Making mathematics more accessible: Meet Donald Robertson

Donald Robertson, Senior Lecturer in the Department of Mathematics, has developed an innovative tool to improve how mathematical content is presented and accessed online. Recently nominated for a Distinguished Achievement Award, we spoke to Donald about the inspiration behind his work and what it could mean for the future of accessible teaching.

You’ve developed a tool to make mathematical materials more accessible. What inspired you to work on this?

It’s something I’d been interested in for quite a while. Partly it was about making mathematics more accessible to as many people as possible, but it was also an interesting technical challenge. I’ve worked with both LaTeX and web technologies before and this felt like a natural way to bring those together in a way that could benefit students.

How does your tool improve the way students access mathematical content?

Traditionally, mathematical content is written in LaTeX and then converted into a PDF. That works well for producing high-quality documents, especially for printing, but PDFs aren’t always ideal for reading on a screen. They can be difficult to navigate, especially when zooming, and they don’t always work well with assistive technologies like screen readers. What this tool does is convert that same content into a web page format instead. That makes it much easier to read on different devices, particularly phones and tablets, and it’s more compatible with accessibility tools.

Improving how content is presented can benefit many different students, not just those using assistive technologies

Why is moving beyond PDFs an important step for accessibility?

One of the key issues is how screen readers interpret mathematical content. In a PDF, equations are often not recognised properly, so the software can struggle to read them aloud in a meaningful way. That creates a real barrier for students with visual impairments. By presenting content as a web page instead, we can structure it in a way that makes it more interpretable for these technologies. That was one of the main motivations early on, although I’ve since realised there are wider benefits too.

How did the project develop from an idea to something students are now using?

It started through a working group in the Mathematics Department who were looking at accessibility in teaching. I began exploring whether there were existing tools that could do what I had in mind but I didn’t find anything that quite worked the way I wanted. So I decided to try building something myself. It’s been an ongoing project over the past couple of years – working on it when I could and improving it bit by bit. Now it’s being used in some of our modules, including a large first-year unit with around 550 students as well as a couple of third-year courses, and in collaboration with FSE eLearning there is an online interface to make it easier for colleagues to use the tool.

What has the response been like from staff and students?

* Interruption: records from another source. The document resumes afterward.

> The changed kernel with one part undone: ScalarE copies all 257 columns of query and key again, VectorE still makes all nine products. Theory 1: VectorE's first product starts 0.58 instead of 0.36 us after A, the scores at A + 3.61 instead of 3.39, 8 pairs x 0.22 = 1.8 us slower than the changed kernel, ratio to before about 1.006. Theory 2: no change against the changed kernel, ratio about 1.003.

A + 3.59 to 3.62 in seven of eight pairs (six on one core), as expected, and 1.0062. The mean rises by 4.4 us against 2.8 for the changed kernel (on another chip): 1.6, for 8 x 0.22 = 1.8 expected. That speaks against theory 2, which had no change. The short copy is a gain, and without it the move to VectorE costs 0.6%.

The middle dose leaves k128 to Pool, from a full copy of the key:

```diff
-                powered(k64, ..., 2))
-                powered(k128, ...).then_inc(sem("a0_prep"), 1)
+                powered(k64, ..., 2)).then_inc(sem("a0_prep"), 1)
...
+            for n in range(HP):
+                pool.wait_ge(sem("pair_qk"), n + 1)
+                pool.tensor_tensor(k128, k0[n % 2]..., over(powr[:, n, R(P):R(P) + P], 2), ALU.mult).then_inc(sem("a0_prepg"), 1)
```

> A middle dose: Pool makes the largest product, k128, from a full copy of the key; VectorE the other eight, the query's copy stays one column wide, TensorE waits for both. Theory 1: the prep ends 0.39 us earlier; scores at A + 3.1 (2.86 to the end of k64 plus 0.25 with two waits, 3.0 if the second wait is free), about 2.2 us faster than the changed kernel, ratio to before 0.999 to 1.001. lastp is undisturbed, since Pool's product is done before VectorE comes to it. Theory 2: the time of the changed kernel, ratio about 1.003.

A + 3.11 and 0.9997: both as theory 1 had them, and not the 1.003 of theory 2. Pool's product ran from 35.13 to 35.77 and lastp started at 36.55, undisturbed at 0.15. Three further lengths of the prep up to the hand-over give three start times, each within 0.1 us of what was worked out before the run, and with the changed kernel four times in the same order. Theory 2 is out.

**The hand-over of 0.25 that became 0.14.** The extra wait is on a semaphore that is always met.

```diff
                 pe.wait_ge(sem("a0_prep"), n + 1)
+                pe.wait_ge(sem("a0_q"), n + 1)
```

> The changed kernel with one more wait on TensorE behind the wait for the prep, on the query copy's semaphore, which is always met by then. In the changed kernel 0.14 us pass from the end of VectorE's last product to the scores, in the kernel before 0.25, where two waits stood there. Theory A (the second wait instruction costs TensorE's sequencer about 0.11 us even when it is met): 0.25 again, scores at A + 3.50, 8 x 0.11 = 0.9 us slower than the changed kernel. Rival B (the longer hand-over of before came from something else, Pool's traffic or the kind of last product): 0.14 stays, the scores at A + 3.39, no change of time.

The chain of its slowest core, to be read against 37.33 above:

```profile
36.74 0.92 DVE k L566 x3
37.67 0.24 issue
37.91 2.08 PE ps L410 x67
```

Feedback from staff has been really valuable, especially because everyone writes LaTeX slightly differently. When something doesn’t work, I can use that to improve the tool. From the student side, I’ve seen it being used in tutorials often on phones or tablets. That suggests it’s offering something useful, particularly because web pages are generally easier to navigate on those devices than PDFs.

We need to keep thinking about how we present all types of content accessibly, not just equations

What have you learned through working on accessibility in mathematics?

Initially, I was focused on helping students with visual impairments access equations more easily. But as I’ve worked on this more, I’ve realised accessibility is broader than that. Improving how content is presented can benefit many different students, not just those using assistive technologies.There’s also a lot more to be done. For example, diagrams and graphs are still a challenge. Describing those in a meaningful way for someone who can’t see them is quite complex and it’s something we need to think more carefully about.

What do you see as the next steps for this work?

There’s still plenty to improve in the tool itself and it needs more testing and ongoing development. The more people use it, the better it can become. More broadly, I think we need to keep thinking about how we present all types of content accessibly, not just equations. That includes figures, diagrams and other visual elements that are central to how we teach subjects like mathematics.

Finally, how long have you worked at the University?

I joined the University in January 2020 just before everything moved online during the pandemic. Before that I spent about 11 years in the US completing my PhD and postdoctoral research. It was an unusual time to start, but it highlighted how important good digital resources are for teaching and learning.